Book Review — The Smartest Guys in the Room: The Amazing Rise and Scandalous Fall of Enron


What an adventure. In short, the book describes the key players, their personalities, ambitions, and background, along with the financial forces at work that created the culture of Enron and thus the seeds for its dramatic rise and fall. Highly recommended.

This is a posting of an old review I did ( for this book but never published here.

What an adventure. In short, the book describes the key players, their personalities, ambitions, and background, along with the financial forces at work that created the culture of Enron and thus the seeds for its dramatic rise and fall.

While a bit more background on the history of Northern Natural Gas (predecessor of Enron) would have been interesting, the book does a great job of describing the various markets that Enron entered (from securitizing natural gas futures to the attempts to do the same with electricity later on and the ill-fated power-play into broadband), some of the accounting techniques (such as mark-to-market), and the general atmosphere of the company at the time. Further, the continual explicit sign-posting of habits in the company that would lead to its undoing is extremely helpful, it helps the reader pay attention to particular sub-stories that are described and footnote which players to keep track of.

It is hard not to compare this book to Barbarians at the Gate: The Fall of RJR Nabisco, another excellent book about how the profits, share price obsession, and general deal-obsessed atmosphere can turn people from ambitious businessmen into legal robbers. Both have a cast of outsized characters with complex relationships that have implications for later problems. The longer timespan over which this book takes place allows one to see a slight evolution in some of the people involved, from Rebecca Mark to Ken Lay, but in some sense, many of them don't change much until after the fall, and even then it is not clear whether that change is genuine.

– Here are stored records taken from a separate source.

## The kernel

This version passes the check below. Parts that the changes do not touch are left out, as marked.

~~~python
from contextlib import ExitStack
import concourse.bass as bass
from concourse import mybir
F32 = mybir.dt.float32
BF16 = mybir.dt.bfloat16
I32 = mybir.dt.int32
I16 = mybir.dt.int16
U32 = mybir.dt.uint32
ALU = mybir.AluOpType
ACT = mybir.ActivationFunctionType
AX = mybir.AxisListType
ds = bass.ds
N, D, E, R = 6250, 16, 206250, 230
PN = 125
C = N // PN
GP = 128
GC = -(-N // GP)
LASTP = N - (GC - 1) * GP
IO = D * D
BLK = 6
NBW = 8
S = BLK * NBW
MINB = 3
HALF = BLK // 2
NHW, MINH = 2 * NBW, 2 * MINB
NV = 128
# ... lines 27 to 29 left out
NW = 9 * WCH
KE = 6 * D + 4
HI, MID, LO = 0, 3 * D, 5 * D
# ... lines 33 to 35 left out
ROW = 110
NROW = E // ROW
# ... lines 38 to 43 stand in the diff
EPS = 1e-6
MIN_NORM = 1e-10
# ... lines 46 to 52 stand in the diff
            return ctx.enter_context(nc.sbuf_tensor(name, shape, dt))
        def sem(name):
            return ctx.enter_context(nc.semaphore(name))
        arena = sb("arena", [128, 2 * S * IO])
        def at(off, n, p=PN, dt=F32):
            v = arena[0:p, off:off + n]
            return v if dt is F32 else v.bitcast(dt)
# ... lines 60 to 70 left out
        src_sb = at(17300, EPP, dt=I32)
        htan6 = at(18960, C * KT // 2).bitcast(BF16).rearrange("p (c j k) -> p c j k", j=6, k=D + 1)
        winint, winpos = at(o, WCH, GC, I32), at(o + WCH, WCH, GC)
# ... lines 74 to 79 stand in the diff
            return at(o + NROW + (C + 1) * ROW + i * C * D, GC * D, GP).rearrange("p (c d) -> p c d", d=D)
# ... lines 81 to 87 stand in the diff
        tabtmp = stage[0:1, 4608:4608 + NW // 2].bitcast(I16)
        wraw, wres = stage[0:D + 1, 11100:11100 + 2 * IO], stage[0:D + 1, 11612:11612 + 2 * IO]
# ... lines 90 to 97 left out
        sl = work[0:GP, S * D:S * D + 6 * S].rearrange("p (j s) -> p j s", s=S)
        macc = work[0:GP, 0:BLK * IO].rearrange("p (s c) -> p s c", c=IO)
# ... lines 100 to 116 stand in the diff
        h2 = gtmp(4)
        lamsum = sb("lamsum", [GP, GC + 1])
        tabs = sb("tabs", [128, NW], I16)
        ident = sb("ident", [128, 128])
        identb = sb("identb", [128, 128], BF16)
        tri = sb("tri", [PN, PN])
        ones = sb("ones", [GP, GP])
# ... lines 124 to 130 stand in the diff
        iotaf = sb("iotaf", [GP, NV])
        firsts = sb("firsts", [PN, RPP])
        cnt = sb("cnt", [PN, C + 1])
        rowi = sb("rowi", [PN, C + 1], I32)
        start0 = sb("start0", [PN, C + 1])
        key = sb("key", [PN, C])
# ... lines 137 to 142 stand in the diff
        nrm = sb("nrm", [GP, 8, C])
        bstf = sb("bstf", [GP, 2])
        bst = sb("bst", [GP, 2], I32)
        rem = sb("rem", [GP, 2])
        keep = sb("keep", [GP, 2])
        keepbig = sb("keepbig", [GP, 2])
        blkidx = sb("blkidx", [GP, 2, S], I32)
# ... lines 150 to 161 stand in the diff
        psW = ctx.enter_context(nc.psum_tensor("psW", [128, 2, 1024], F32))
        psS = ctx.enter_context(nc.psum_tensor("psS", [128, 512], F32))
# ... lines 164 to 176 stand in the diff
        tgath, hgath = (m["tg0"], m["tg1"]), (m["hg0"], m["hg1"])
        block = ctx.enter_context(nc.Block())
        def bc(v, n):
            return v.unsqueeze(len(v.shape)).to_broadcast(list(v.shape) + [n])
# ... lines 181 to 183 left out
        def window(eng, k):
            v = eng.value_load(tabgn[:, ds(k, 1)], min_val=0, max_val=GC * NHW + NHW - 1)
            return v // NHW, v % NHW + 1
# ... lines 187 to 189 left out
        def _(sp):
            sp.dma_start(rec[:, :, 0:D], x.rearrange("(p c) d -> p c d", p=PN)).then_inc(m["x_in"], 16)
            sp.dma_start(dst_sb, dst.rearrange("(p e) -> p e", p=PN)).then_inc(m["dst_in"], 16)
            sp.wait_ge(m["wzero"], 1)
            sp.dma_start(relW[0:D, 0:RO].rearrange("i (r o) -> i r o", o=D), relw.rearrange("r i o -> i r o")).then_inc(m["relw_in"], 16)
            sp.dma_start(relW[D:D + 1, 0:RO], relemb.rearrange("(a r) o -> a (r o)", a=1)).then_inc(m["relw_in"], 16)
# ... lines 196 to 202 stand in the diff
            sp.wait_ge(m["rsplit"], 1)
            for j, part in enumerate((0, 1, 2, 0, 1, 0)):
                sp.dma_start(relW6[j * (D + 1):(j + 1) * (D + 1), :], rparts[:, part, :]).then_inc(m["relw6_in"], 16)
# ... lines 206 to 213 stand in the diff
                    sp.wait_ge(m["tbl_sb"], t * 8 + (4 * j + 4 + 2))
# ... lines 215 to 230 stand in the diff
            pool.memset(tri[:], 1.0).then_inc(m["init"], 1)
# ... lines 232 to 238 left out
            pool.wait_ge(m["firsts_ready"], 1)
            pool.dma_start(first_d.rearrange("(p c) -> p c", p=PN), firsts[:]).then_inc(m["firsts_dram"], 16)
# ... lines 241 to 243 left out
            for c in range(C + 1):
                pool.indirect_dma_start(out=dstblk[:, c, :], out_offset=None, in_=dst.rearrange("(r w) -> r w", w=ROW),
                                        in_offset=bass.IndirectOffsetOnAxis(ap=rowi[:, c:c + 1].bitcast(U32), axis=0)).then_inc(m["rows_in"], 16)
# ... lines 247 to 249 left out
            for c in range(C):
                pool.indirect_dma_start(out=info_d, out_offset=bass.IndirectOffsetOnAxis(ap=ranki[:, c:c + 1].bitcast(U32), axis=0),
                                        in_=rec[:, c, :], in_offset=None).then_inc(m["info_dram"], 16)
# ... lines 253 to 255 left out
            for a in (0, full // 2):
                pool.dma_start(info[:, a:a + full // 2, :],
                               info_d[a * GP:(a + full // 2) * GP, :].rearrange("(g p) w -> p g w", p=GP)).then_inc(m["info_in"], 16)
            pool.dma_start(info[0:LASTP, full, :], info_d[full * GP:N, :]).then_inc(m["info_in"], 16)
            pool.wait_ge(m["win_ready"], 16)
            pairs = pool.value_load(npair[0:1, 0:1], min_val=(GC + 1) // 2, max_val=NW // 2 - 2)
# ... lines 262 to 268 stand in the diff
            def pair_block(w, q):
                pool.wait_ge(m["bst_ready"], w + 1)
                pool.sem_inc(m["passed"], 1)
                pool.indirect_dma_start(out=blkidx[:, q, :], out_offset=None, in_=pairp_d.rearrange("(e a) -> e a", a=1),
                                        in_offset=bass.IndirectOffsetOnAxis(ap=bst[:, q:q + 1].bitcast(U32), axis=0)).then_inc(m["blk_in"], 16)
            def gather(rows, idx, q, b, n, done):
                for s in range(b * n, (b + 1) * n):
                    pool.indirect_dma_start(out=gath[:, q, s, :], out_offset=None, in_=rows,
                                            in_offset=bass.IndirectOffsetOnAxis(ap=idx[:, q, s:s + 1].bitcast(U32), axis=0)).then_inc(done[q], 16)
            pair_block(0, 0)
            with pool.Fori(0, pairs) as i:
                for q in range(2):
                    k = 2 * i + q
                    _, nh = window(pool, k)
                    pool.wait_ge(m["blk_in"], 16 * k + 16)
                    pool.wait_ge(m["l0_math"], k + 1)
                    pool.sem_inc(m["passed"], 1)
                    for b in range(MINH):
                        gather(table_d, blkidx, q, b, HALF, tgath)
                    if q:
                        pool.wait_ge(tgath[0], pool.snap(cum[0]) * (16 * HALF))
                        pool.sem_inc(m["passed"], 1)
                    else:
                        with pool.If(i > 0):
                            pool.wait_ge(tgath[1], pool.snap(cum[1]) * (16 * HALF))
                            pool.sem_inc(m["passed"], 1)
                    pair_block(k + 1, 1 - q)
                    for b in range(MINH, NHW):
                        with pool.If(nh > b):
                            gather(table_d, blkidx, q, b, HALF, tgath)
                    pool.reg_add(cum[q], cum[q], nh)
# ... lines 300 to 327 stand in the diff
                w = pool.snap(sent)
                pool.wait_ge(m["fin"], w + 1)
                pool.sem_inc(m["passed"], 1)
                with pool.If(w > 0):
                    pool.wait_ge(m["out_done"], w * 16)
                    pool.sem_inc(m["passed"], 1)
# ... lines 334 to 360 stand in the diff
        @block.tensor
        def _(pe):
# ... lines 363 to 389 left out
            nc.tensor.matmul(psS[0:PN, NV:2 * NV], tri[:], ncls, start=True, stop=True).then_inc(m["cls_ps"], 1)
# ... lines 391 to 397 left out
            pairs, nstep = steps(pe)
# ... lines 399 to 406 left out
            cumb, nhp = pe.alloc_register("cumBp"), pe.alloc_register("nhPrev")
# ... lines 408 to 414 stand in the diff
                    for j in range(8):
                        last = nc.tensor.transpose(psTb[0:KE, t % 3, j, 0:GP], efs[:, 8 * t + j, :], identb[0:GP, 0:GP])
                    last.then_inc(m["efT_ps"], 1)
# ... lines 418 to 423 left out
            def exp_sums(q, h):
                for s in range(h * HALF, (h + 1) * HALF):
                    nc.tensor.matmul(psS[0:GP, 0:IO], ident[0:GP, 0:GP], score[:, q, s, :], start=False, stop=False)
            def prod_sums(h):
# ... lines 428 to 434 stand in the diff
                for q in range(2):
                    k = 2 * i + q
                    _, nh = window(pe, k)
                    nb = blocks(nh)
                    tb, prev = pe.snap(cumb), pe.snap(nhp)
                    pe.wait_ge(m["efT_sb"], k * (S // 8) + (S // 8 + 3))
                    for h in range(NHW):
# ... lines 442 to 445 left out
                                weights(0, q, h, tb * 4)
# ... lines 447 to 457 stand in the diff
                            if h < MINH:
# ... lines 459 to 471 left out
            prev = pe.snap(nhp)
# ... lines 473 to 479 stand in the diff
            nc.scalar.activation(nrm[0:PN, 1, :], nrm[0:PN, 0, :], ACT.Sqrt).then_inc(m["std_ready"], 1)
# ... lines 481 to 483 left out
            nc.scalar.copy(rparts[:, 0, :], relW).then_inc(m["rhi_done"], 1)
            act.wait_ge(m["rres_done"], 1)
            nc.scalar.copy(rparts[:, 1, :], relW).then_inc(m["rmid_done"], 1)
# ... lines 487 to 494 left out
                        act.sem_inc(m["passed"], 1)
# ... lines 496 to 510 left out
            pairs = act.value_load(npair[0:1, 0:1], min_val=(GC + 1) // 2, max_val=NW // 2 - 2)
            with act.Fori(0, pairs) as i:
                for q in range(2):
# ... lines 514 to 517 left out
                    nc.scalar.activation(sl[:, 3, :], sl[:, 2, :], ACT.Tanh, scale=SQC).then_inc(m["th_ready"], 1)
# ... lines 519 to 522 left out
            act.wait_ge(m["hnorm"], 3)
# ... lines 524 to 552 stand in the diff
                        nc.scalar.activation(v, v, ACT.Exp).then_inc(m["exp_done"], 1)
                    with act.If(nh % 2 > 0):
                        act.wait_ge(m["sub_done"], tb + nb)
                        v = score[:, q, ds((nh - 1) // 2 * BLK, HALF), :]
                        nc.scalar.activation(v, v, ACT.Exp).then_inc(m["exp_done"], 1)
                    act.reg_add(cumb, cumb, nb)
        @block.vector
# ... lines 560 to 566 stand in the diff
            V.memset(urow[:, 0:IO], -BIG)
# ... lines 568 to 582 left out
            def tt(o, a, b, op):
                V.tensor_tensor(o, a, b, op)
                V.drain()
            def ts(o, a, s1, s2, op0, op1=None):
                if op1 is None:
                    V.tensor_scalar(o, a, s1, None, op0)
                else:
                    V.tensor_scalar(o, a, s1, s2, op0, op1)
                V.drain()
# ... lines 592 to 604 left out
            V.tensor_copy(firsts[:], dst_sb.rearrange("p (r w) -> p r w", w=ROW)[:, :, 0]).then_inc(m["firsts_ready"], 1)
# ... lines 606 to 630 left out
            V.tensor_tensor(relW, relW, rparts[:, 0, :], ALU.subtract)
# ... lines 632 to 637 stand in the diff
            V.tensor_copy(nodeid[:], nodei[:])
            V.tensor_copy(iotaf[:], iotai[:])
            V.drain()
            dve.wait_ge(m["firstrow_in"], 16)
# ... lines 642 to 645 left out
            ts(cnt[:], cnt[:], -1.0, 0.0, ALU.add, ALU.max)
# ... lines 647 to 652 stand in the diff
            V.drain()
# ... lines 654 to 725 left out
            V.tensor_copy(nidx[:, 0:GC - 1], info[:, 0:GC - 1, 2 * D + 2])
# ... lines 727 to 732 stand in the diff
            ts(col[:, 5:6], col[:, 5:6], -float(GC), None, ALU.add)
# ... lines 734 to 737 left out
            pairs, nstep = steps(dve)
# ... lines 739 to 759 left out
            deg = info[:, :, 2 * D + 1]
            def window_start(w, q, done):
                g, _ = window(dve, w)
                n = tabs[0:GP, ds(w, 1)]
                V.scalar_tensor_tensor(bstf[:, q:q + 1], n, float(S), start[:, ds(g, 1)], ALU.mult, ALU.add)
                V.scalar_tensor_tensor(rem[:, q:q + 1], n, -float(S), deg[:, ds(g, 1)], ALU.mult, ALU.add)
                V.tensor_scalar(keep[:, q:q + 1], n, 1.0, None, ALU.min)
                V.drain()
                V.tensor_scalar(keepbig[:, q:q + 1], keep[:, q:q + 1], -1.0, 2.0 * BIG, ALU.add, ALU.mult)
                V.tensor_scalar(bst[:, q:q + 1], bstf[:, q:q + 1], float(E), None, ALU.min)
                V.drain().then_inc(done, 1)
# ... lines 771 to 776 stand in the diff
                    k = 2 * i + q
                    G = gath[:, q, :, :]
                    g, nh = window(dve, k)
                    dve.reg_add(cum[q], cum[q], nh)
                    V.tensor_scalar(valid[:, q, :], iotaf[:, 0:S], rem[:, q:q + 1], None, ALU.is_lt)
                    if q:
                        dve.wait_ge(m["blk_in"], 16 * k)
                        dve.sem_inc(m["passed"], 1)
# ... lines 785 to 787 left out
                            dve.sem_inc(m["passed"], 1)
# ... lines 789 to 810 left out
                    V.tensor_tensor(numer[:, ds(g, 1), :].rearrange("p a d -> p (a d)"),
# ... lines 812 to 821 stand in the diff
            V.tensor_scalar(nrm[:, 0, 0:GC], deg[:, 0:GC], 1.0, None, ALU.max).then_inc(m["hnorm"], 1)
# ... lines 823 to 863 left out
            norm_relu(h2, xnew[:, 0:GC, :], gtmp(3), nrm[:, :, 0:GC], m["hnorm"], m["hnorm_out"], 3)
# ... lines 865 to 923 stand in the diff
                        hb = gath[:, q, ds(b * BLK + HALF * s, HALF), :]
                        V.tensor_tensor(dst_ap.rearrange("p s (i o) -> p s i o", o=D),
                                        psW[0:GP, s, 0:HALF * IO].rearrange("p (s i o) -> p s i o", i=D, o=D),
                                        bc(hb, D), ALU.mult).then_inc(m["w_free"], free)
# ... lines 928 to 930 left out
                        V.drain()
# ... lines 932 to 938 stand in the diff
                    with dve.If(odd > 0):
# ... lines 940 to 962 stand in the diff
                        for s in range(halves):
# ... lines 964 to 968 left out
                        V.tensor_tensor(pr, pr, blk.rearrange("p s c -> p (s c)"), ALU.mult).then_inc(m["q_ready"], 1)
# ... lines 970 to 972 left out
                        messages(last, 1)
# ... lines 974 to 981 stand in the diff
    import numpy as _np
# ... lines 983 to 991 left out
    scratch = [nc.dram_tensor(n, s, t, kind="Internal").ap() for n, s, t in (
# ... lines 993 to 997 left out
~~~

That this book covers the entire history of Enron, from its original birth at the Northern Natural Gas Company through the heady days of the early 1990s to the final collapse at the turn of the century, is crucial to its success in shining light on what went wrong. Ultimately this is not a story of a single person's mistakes, from Fastow's accounting to Lay's inability to steer the company strait to Mark's failed international projects, but about a culture and system that from the beginning had the wrong core values. That is a key lesson and has implications when people get more caught up in who to blame, and hoping that punishing them will solve the problem, rather than making sure the system that lead to failure has been ameliorated.

In Built to Last: Successful Habits of Visionary Companies, Collins notes that great companies adhere to their core values and purpose, that it is not the substance of the ideology so much as the execution. This book does a great job exposing that the wrong core values—that the share price is king and thus rewarding short term, individualistic, and profit driven actions—can in fact undo a company when taken to their logical conclusions. While the authors at times becomes too judgmental, especially near the end when describing the aftermath and the legals battles, it never really distracts from the books core purpose: to tell how a group of extremely bright people ended up creating one of the worst corporate disasters in history. Highly recommended.

bahanonu [at]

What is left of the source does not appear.